Sparked Host LLC - Outbound Connection Failures – Incident details

All systems operational

Outbound Connection Failures

Resolved
Degraded performance
Started 21 days agoLasted 5 days

Affected

Locations

Degraded performance from 8:40 PM to 3:31 PM

Miami

Degraded performance from 8:40 PM to 3:31 PM

Updates
  • Resolved
    Resolved

    We've waited about a full day after stable connectiivity has been established.

    The following is a (modified for public release) post-mortem from our DDoS Mitigation provider:

    An issue emerged, affecting outgoing connections in the 216.173.77.0/24 range. The problem was traced to our protection algorithm, which incorrectly flagged legitimate TCP SYN-ACK traffic as an attack. Initially, we explored several potential causes, including routing issues, before confirming the source of the problem within the protection system.

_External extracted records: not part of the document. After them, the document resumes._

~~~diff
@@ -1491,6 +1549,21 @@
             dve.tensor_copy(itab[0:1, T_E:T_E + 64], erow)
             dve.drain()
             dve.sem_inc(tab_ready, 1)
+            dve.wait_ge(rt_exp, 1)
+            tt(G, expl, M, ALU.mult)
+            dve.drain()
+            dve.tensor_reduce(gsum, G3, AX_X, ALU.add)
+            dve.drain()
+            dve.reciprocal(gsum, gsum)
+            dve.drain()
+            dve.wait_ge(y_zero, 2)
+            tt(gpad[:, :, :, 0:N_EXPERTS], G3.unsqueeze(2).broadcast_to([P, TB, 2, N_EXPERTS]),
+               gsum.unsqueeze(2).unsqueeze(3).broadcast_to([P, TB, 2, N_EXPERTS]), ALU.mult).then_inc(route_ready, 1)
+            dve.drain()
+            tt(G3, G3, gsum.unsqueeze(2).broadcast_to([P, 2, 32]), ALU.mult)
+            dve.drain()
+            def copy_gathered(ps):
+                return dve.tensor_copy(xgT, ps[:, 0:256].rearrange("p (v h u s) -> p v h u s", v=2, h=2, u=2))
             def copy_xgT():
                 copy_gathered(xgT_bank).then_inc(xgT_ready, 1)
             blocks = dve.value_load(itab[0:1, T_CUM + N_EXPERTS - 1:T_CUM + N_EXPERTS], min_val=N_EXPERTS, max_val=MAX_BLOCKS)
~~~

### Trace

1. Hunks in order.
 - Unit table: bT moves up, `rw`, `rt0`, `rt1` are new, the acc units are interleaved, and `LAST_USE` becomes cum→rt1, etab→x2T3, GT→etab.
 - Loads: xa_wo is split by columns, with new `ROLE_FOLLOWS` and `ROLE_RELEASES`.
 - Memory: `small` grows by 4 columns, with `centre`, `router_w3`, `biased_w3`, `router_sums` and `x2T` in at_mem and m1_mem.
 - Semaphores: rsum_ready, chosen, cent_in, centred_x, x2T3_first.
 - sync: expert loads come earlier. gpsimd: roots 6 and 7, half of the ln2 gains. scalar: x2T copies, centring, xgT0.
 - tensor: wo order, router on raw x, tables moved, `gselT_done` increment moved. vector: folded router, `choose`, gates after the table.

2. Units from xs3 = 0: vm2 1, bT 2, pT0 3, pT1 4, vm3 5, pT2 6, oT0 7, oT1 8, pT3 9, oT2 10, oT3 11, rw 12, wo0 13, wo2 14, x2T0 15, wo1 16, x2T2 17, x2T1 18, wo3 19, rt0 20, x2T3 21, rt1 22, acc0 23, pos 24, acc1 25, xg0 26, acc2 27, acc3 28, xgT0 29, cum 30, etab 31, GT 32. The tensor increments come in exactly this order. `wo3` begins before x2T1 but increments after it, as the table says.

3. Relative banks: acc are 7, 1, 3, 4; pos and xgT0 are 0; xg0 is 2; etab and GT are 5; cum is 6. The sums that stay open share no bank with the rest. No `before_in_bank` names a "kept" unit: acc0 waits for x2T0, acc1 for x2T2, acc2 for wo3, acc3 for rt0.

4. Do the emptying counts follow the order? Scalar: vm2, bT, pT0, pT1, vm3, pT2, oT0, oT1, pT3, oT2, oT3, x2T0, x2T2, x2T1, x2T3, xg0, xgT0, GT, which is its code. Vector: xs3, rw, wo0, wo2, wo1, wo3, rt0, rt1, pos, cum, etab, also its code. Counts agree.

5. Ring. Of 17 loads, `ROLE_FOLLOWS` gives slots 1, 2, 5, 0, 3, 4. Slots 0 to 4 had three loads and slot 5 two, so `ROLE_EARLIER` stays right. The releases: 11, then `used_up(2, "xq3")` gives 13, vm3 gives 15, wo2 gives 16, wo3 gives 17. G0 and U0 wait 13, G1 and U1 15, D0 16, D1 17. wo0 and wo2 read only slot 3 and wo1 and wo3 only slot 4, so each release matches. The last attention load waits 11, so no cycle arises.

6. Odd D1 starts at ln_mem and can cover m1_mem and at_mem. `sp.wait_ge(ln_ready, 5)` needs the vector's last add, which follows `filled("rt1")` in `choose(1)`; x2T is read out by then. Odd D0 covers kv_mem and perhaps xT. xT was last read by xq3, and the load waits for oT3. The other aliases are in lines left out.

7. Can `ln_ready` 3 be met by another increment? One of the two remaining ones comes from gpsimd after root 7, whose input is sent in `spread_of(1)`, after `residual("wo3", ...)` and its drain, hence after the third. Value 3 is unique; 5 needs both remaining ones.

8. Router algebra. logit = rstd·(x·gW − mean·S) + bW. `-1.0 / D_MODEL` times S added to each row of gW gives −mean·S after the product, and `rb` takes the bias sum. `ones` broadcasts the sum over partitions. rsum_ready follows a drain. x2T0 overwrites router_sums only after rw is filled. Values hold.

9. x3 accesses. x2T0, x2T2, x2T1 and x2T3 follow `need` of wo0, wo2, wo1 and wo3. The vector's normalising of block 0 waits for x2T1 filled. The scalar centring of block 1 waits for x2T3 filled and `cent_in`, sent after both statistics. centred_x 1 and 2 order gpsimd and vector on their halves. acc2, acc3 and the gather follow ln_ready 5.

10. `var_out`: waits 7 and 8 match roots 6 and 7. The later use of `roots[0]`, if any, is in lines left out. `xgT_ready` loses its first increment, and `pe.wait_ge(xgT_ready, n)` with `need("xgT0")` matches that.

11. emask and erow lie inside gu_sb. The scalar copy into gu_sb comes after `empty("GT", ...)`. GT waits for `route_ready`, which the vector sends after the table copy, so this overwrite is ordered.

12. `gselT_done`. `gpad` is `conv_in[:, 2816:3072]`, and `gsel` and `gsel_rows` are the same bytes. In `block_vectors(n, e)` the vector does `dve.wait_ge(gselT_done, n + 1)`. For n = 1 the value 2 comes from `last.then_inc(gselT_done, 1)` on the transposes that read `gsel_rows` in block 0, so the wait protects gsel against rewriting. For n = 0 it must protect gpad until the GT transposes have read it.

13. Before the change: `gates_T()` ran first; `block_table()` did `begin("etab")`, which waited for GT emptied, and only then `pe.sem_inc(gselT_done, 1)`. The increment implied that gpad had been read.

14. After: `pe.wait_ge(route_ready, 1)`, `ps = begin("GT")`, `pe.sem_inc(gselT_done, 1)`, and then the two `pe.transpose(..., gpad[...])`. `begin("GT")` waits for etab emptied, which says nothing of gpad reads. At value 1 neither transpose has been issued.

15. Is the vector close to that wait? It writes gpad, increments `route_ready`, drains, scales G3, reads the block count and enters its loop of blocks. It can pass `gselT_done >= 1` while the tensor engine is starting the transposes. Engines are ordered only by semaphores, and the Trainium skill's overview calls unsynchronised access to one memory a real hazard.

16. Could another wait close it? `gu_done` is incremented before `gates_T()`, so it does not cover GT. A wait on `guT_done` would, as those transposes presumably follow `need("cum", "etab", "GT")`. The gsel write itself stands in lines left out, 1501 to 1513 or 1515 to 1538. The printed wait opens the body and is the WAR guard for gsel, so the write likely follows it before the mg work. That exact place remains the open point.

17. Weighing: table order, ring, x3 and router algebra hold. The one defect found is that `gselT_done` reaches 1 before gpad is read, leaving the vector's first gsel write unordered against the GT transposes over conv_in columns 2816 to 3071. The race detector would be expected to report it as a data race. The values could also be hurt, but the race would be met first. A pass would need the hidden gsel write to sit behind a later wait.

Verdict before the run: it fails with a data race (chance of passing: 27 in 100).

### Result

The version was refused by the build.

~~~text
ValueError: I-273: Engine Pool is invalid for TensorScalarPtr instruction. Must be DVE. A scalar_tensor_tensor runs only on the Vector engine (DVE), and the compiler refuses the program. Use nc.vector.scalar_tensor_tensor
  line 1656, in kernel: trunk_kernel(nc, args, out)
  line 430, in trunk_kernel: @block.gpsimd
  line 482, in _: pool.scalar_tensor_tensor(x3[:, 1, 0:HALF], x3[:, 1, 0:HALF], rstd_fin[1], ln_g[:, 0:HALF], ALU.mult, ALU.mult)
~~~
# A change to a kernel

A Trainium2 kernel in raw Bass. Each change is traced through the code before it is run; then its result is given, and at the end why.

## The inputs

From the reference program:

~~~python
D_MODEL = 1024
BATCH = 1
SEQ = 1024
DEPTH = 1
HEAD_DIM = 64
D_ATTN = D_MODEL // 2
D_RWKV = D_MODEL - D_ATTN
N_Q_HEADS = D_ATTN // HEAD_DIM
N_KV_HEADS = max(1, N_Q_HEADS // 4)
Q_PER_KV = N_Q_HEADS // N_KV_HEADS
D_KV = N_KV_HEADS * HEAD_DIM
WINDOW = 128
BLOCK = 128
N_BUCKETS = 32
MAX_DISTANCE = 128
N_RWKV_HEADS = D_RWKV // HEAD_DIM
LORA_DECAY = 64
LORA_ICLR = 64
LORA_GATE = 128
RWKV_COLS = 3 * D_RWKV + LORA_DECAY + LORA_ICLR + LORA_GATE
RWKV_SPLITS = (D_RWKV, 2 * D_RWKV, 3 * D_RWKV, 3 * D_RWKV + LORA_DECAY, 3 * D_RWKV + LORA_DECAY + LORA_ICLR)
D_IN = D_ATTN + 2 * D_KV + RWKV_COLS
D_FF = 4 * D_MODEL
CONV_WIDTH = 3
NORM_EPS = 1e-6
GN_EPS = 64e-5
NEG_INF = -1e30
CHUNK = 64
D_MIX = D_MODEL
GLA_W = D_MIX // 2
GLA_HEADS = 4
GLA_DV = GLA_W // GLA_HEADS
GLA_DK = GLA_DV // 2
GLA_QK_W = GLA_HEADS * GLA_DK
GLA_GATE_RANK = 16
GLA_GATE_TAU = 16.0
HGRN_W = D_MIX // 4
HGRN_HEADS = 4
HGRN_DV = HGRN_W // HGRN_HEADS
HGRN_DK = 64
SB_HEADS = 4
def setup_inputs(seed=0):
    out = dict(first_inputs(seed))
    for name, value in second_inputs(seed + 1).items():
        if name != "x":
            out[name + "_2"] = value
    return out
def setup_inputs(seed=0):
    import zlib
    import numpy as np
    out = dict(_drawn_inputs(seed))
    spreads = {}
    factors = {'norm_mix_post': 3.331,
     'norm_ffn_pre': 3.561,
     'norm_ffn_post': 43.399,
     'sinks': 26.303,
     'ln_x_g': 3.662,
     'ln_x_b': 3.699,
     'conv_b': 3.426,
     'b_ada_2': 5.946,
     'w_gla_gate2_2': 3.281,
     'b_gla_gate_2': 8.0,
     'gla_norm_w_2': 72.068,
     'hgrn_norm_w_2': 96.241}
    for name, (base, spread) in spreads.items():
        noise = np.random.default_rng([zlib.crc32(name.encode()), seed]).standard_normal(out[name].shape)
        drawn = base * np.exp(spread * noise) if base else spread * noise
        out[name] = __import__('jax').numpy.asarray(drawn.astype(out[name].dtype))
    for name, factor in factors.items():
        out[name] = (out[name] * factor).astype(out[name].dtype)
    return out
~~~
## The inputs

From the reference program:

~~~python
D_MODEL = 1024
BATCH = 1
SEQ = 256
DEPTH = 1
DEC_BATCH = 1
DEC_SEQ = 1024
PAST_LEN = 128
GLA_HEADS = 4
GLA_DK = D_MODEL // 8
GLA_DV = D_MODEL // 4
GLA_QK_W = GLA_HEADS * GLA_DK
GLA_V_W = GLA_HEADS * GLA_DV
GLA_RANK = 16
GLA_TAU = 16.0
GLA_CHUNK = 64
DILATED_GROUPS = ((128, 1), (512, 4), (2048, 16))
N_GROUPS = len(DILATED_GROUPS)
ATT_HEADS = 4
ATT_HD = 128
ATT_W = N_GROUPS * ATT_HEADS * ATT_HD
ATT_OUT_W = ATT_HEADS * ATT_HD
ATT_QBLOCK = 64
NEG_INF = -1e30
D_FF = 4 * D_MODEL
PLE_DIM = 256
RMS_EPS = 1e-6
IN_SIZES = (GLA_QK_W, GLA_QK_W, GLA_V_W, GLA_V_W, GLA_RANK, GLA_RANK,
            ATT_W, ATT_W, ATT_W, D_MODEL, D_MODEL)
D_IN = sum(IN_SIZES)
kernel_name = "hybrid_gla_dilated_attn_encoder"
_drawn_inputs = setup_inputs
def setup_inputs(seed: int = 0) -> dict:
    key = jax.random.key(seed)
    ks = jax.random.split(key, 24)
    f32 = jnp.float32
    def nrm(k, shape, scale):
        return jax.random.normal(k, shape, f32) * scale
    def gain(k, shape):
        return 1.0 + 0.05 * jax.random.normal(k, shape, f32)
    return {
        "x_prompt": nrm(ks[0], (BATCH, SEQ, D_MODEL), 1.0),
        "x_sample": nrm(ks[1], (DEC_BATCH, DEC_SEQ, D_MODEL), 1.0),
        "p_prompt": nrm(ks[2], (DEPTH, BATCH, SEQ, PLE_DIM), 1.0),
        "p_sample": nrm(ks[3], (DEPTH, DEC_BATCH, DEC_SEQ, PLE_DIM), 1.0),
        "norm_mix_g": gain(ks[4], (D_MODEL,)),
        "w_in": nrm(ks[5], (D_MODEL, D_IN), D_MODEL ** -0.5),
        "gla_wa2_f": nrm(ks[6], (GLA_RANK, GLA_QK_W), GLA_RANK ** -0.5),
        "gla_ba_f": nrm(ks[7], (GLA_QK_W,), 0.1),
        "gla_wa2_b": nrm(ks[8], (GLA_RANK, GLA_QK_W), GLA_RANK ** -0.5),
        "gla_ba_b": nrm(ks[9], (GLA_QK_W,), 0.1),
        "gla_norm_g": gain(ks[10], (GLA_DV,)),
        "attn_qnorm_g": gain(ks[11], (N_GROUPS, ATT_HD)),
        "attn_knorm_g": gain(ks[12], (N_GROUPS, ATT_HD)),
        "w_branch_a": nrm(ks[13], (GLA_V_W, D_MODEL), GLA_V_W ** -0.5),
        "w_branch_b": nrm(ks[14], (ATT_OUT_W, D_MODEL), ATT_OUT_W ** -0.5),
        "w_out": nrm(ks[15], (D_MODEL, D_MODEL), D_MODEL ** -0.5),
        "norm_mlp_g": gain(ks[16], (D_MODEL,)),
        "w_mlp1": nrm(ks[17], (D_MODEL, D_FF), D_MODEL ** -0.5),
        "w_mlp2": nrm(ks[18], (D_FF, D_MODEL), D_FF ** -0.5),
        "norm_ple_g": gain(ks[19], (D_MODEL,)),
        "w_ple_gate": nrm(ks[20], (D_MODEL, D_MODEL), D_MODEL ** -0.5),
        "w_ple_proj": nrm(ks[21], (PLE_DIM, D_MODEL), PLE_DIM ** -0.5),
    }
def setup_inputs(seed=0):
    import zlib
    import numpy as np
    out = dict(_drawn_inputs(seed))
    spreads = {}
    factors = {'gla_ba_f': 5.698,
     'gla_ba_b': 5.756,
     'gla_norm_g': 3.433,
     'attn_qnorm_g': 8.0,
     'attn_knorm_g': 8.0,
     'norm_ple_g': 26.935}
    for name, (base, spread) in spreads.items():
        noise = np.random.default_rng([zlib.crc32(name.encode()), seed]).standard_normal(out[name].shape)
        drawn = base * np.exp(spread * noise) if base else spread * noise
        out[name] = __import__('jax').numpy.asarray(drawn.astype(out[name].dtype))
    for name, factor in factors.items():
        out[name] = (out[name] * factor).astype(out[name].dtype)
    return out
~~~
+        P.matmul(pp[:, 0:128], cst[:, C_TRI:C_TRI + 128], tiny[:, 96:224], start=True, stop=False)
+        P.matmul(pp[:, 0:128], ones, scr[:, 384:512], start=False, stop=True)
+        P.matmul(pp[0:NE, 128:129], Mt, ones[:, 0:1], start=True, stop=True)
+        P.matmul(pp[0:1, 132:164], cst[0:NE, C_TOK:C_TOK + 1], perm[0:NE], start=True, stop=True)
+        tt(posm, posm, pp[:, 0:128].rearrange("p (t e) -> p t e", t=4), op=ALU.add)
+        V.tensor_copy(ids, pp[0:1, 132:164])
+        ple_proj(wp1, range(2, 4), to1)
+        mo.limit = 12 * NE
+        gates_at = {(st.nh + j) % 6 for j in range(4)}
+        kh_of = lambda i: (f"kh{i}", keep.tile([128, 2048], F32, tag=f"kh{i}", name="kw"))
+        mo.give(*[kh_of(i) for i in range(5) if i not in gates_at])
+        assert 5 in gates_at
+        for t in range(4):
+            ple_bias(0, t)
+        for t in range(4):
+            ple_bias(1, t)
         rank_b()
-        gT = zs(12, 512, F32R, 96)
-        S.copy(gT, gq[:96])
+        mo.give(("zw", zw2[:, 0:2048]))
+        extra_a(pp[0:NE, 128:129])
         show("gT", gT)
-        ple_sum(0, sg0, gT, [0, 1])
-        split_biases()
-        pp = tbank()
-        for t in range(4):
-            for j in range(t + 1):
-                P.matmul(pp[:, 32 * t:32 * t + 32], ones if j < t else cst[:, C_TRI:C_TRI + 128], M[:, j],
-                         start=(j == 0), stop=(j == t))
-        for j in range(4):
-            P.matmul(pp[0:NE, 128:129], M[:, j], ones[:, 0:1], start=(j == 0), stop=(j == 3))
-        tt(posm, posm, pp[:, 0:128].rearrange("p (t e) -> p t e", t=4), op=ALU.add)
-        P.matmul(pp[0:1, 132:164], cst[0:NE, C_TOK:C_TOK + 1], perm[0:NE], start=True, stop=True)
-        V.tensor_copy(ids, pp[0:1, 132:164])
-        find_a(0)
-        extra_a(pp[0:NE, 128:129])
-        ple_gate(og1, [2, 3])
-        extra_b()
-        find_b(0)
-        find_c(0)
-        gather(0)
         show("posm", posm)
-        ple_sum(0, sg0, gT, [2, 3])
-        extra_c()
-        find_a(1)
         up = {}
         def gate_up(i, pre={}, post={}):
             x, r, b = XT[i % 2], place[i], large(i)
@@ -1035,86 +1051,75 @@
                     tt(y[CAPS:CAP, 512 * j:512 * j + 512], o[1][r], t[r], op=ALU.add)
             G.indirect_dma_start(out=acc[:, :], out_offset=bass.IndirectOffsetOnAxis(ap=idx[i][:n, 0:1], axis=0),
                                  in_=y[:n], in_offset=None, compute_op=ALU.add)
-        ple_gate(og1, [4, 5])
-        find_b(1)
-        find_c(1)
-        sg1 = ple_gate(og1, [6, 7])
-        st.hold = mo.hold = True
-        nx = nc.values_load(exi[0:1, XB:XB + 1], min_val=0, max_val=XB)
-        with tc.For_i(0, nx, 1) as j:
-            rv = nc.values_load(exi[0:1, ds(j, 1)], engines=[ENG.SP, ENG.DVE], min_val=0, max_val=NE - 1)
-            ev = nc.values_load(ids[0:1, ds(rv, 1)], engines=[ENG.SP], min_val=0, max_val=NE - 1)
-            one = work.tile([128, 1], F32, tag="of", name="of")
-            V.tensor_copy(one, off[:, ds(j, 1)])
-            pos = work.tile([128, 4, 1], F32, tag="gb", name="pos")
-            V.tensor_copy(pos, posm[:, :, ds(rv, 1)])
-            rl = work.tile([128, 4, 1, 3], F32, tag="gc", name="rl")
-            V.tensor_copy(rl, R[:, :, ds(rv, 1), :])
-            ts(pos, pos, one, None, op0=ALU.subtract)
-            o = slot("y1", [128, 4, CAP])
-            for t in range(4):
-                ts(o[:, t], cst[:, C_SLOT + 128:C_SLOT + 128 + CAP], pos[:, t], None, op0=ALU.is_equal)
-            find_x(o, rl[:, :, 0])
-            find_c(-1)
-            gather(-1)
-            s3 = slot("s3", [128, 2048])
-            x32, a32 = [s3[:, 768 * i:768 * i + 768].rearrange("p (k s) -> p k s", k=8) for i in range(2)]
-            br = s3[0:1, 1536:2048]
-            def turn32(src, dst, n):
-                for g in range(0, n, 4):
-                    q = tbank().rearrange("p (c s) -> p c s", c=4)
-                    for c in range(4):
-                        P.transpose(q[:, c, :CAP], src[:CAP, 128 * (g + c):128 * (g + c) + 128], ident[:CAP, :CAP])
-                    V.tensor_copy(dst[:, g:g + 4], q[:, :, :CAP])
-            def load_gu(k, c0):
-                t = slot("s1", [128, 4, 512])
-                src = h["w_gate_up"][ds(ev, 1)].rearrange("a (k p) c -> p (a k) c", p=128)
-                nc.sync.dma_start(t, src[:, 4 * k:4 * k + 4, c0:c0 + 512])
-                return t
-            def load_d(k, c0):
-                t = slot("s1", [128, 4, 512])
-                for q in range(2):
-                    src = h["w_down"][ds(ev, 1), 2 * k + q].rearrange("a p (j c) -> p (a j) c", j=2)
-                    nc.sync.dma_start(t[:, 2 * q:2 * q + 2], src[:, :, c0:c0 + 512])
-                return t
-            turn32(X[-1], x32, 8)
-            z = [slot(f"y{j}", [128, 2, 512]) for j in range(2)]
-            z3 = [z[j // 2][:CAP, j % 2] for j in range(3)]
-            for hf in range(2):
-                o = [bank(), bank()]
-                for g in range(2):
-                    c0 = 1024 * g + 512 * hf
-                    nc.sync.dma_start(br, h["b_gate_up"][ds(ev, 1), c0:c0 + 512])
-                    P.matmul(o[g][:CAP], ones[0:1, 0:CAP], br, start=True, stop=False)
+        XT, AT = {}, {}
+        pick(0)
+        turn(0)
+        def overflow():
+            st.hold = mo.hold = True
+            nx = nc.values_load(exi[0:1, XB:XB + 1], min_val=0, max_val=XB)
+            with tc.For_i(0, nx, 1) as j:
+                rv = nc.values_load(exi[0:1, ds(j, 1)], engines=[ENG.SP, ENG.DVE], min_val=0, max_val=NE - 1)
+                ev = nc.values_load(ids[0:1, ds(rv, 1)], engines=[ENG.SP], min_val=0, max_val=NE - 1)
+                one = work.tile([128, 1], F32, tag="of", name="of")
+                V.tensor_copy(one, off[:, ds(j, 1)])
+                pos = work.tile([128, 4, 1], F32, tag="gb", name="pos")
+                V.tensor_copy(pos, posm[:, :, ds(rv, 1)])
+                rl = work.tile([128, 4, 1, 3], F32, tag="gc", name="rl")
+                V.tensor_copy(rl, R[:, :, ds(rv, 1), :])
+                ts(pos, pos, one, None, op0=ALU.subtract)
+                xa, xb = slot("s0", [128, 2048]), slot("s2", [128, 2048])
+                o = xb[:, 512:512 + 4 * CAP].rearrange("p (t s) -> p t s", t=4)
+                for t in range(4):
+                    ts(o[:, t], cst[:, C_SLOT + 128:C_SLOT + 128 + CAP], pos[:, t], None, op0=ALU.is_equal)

    To mitigate the impact while investigating further, temporary measures were implemented for affected customers. These included adjustments to allow traffic through specific rules while we worked on a more comprehensive solution. A fix was deployed promptly and extended to additional regions after thorough testing.

    During the resolution process, secondary complications arose due to overlapping reports of unrelated issues, such as threshold settings and connectivity challenges. These required separate investigations but were not linked to the main problem.

    Communication challenges throughout the process slowed down troubleshooting and resolution efforts. However, the root cause was identified and addressed, and the algorithm responsible for the issue is being retired in an upcoming update to prevent similar occurrences.

    We remain committed to improving our processes and communication to ensure more efficient handling of such incidents in the future. We appreciate your understanding and patience as we worked to resolve this issue promptly and effectively.

  • Monitoring
    Monitoring

    We've applied a blanket fix globally. Currently waiting on a full explanation on what happened from our upstream.

  • Update
    Update

    We are continuing to resolve connectivity issues. They have identified a possible cause and are rolling out a fix globally to attempt to resolve any connectivity issues.

    In addition, we noticed that a side effect of this behavior is that throughput speeds may have decreased. Our testing towards a number of speedtest(dot)net servers confirms this and that is being resolved as well.

  • Update
    Update

    We have applied a temporary fix that manually allows outbound connections over port 32000-65000. This was suggested by our upstream and is showing positive results.

    If you continue to encounter issues, please let us know and we will investigate further with you individually.

  • Identified
    Identified

    We have identified elevated rates of failed outbound connections what we've identified to be HTTP and HTTPS, but could be further affecting other protocols.

    Our network has been ruled out as the cause of it and the issue has been escalated to our upstream in order to resolve it as quickly as possible.

    We initially thought these were DNS resolution failures. After a deeper look and logs provided by customers, it was determined that it was not causing the failures to reach to outbound sources such as Plugin APIs, 1.1.1.1 (Cloudflare DNS), and other sources.

    We will provide more information as it becomes available.